(AntonPree/Flickr)
Step right up to the buffet and help yourselves, folks:
- Where did that puppy in the window come from…evolutionarily speaking, that is? Put another where, where did dogs evolve from wolves? The answer really isn’t clear, because ancient dog bones and dog DNA tell different stories.
- From dogs to cats: DNA from the oldest known specimen of an ancient big cat fills some gaps in the question of where and when the ancestors of cats like lions, panthers, tigers, etc. evolved.
- Like the honey badger, theĀ Tuscan porcupine don’t give a sh!t. Nor does it have to, because it has, “needle-sharp quills, some longer than the average human forearm.”
- Doctors have struggled for years to come up with new ways to help babies who get stuck during birth, especially ways that would work in developing countries. A car mechanic from Argentina may have beat them all to the punch.
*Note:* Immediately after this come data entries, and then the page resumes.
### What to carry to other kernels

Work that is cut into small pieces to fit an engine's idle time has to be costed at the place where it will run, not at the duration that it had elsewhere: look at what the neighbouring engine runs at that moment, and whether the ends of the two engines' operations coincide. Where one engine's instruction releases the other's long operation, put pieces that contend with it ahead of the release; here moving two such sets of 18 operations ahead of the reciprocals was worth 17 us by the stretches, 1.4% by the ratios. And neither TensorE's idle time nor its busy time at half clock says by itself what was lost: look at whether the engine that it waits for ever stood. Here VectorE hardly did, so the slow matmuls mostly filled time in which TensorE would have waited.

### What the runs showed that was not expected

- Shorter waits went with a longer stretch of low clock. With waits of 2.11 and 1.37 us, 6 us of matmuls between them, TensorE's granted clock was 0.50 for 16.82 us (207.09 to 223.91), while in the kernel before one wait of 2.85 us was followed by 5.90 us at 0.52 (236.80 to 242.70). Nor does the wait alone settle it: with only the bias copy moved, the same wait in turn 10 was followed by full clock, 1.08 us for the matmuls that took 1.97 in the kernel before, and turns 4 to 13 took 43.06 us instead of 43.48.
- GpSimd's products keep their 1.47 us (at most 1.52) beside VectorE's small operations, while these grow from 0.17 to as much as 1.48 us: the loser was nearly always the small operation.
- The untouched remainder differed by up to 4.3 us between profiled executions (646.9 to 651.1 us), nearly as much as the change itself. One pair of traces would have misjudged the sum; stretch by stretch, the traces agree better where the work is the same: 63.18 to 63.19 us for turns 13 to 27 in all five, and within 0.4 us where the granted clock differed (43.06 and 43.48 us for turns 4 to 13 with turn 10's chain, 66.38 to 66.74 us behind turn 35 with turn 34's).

- The clean rooms where the rocket scientists put satellites together are supposed to be just that: clean. Really clean. Sterile, really. But a newly discovered bacterial species thrives there, one that “survives with almost zero nutrients.”
- Do you care about beer? (That was a rhetorical question, because I know you do.) Then you must care about evolution. Especially the evolution of the microbes that give beer, whiskey and other spirits their “microbial terroir.”
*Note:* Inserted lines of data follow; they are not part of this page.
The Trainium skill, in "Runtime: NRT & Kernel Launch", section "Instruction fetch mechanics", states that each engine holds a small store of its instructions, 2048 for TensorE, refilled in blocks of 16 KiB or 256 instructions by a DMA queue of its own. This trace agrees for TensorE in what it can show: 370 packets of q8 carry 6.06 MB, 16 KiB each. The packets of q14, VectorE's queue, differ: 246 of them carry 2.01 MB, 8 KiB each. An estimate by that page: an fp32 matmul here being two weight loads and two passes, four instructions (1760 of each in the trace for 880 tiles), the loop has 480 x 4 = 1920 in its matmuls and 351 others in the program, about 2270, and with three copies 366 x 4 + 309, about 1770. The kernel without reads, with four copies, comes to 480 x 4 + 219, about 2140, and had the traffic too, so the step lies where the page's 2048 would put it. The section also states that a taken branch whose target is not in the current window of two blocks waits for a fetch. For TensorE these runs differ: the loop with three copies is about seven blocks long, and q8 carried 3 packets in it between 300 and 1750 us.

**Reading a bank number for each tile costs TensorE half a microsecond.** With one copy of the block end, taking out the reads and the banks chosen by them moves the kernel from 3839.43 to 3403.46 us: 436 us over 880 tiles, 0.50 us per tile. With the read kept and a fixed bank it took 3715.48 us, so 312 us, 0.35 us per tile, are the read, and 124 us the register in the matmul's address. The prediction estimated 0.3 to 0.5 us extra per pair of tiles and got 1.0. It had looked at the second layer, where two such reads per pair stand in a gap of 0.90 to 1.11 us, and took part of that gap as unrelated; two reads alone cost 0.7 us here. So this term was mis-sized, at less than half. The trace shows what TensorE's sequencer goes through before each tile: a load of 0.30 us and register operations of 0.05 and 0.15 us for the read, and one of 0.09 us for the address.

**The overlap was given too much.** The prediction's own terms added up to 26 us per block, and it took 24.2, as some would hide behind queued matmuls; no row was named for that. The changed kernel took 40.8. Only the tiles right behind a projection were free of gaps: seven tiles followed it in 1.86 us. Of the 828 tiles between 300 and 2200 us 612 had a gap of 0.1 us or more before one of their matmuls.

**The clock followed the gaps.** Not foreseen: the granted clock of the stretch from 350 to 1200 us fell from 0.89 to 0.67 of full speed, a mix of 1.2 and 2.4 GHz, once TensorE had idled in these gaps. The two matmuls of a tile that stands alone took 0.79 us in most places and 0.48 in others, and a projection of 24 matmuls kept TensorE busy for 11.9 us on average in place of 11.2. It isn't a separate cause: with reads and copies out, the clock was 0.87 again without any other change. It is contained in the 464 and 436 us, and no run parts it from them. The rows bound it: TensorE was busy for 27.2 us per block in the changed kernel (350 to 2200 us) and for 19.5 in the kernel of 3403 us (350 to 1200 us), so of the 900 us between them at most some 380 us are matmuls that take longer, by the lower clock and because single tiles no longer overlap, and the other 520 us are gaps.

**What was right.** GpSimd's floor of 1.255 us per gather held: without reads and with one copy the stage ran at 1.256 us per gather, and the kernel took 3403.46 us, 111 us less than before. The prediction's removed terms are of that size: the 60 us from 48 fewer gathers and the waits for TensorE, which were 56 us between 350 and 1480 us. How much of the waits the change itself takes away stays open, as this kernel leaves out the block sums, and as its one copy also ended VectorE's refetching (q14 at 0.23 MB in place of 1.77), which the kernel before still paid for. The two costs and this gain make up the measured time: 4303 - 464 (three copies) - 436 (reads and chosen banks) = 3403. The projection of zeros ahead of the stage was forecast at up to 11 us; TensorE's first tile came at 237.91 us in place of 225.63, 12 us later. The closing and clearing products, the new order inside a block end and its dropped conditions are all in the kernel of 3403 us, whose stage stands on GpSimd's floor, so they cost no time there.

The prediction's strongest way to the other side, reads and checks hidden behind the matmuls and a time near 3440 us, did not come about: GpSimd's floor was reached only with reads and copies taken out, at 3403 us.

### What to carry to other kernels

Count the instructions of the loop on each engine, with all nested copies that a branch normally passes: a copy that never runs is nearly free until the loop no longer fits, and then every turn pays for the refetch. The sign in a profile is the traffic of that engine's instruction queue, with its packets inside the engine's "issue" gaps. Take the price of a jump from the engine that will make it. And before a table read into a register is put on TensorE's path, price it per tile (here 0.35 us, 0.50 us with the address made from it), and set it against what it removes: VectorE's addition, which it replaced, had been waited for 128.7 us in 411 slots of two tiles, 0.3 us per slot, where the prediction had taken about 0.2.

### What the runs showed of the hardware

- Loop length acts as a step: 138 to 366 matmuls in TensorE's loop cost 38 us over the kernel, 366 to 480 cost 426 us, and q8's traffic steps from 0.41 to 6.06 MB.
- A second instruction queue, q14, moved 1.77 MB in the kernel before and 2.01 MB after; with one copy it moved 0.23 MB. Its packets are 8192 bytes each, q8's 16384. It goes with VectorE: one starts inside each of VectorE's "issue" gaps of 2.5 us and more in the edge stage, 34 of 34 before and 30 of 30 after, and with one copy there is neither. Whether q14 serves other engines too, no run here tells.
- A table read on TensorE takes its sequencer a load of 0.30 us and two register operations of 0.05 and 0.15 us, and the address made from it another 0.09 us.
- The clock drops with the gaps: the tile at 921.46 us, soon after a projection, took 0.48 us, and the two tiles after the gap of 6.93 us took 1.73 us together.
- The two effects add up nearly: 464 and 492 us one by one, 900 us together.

- Your depression may be making you older at the cellular level.
- One way for bacteria to avoid antibiotics is to go dormant; the drugs don’t work when the bugs are asleep. But a new compound that turns up a bacterium’s internal garbage disposal may serve as the basis for a new antibiotic that works against some sleeping bacteria.
- You’ve heard about the Pacific Garbage Patches, where marine debris tend to concentrate? The plastic trash there and other places in the sea may have spawned the evolution of a whole new community of microbes — dubbed the “plastisphere” — that feed on plastics.
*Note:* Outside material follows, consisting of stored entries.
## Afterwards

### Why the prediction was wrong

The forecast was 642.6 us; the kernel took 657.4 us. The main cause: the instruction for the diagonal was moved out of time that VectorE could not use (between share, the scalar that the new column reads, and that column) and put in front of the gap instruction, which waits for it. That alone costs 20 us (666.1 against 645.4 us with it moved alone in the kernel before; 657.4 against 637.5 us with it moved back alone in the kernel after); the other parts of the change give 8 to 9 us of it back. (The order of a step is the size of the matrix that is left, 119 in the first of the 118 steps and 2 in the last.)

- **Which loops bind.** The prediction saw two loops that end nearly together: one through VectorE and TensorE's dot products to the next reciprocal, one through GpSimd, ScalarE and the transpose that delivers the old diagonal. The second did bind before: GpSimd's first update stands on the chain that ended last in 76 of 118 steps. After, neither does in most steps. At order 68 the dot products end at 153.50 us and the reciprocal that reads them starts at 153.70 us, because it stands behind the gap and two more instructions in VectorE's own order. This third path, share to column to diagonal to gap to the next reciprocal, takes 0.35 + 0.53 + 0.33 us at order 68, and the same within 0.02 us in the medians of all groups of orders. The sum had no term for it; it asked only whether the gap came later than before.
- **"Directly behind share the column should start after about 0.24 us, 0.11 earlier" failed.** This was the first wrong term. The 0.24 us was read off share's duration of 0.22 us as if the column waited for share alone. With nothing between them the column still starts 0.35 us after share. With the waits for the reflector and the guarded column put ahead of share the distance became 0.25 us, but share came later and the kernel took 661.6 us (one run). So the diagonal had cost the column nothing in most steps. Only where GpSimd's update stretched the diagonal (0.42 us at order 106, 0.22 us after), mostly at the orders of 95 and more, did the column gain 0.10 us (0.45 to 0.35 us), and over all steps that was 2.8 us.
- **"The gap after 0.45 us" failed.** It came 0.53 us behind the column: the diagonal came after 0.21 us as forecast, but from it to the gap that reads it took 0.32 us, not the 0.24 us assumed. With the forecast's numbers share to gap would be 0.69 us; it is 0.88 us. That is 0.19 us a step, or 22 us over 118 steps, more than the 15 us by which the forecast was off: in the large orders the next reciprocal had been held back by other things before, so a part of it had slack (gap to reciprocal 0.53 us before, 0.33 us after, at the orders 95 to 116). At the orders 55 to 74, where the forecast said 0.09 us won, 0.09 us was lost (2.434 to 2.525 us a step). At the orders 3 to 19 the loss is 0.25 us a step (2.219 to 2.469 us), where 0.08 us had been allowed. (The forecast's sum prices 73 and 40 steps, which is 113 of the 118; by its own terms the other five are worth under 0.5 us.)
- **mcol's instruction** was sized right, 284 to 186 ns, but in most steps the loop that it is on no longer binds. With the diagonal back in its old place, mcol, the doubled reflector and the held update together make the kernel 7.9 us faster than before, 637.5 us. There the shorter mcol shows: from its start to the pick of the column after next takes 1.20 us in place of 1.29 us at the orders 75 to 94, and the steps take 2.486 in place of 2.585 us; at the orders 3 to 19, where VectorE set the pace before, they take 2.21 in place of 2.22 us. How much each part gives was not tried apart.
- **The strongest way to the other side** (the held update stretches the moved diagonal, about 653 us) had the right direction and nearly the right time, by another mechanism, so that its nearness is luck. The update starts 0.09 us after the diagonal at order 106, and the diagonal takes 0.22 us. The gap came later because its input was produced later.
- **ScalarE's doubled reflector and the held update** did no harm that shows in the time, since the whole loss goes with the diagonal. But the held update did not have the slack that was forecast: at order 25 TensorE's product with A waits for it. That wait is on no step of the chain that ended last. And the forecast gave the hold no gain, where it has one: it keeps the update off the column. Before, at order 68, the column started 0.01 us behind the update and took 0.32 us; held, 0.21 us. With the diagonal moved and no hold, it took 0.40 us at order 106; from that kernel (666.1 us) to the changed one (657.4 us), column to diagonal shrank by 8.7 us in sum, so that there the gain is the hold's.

- Public health officials in several African nations are gambling that they can knock back malaria with prophylactic drugs quickly enough that the bug won’t have a chance develop resistance. Will it pay off?
- Great, now even the crows are carrying antibiotic-resistant bacteria around.
- Remember the one about the doctor who pulled a tick out of his nose and discovered a new species? Now we have a researcher who let a sand flea grow in her foot so she could better understand their life cycle.
- “Huh?” could be a universal expression of, “huh?”